On Sun, 2007-11-04 at 19:30 +1300, Amos Jeffries wrote:
> I have just had the opportunity to do WU on a customers box and
> managed to reproduce one of the possible WU failures.
>
> This one was using WinXP, and the old WindowsUpdate (NOT
> MicrosoftUpdate, teht remains untested).

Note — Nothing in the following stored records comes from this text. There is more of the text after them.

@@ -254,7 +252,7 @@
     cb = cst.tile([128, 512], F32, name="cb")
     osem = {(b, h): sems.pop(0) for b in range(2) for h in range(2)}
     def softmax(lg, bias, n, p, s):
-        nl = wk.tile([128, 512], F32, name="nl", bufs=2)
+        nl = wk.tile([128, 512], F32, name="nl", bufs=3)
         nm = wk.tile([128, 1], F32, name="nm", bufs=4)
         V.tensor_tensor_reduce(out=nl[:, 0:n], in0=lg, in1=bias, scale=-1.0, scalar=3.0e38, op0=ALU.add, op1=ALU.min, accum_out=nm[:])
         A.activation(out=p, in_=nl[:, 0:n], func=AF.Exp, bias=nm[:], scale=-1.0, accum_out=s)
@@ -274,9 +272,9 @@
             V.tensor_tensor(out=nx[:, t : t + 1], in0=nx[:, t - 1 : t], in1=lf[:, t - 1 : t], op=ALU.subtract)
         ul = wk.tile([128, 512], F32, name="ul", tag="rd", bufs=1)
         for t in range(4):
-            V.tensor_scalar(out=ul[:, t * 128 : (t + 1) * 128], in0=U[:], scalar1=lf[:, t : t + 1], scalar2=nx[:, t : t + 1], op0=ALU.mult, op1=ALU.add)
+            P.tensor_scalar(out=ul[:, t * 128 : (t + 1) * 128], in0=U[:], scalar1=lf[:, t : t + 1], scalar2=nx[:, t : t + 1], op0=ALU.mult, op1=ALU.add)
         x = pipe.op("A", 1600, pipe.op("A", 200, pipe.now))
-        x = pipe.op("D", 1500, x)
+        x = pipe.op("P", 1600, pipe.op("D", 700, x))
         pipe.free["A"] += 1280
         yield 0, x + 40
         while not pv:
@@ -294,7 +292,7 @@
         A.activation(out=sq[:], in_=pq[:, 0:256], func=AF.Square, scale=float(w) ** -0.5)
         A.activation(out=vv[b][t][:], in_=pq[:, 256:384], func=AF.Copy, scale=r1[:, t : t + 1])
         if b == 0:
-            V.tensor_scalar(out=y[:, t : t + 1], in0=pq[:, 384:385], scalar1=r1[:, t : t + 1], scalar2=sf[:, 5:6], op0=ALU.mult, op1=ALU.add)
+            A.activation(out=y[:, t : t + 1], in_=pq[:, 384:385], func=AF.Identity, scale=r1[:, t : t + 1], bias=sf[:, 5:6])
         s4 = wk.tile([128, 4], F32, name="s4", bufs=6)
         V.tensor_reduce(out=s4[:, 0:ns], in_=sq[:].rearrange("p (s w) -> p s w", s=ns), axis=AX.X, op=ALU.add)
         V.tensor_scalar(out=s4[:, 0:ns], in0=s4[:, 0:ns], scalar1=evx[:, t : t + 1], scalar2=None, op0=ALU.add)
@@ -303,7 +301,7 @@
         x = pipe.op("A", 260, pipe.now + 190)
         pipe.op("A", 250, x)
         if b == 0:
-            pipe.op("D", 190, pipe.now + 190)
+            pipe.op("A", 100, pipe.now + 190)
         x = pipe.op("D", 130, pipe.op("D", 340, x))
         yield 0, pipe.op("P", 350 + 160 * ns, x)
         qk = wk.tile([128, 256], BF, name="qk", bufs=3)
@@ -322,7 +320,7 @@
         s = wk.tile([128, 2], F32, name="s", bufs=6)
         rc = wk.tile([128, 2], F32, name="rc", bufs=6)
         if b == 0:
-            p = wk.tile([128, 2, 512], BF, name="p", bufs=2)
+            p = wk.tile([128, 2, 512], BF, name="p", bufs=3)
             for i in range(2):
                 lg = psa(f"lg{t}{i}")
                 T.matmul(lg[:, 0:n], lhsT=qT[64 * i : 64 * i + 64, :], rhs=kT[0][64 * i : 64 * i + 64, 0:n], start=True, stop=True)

With squid configured to
> permit
> client access to:
>
> # Windows Update / Microsoft Update
> #
> redir.metaservices.microsoft.com
> images.metaservices.microsoft.com
> c.microsoft.com
> windowsupdate.microsoft.com
> #
> # WinXP / Win2k
> .update.microsoft.com
> download.windowsupdate.com
> # Win Vista
> .download.windowsupdate.com
> # Win98
> wustat.windows.com
> crl.microsoft.com
>
> AND also CONNECT access to www.update.microsoft.com:443
>
> PROBLEM:
> The client box detects a needed update,
> then during the "Download Updates" phase it says "...failed!" and
> stops.
>
> CAUSE:
>
> This was caused by a bug in squid reading the ACL:
> download.windowsupdate.com
> ...
> .download.windowsupdate.com
>
> - squid would detect that download.windowsupdate.com was a
> subdomain
> of .download.windowsupdate.com and .download.windowsupdate.com would
> be
> culled off the ACL as unneeded.
>
> - That culled bit held the wildcard letting v4.download.* and
> www.download.* be retrieved later in the process.
>
> - BUT, specifying JUST .download.windowsupdate.com would cause
> download.windowsupdate.com/fubar to FAIL under the same circumstances.
>
> during the WU process requests for application at
> www.download.windowsupdate.com/fubar and K/Q updates at
> v(3|4|5).download.windowsupdate.com/fubar2
> would result in a 403 and thus the FAIL.
>
>
> SOLUTION:
> Changing the wildcard match to an explicit for fixes this and WU
> succeeds again.
> OR,
> Changing the wildcard to .windowsupdate.com also fixes the problem
> for this test.
Can other folks experiencing Windows Update troubles with Squid3 confirm
that their setup does not have the same ACL problem?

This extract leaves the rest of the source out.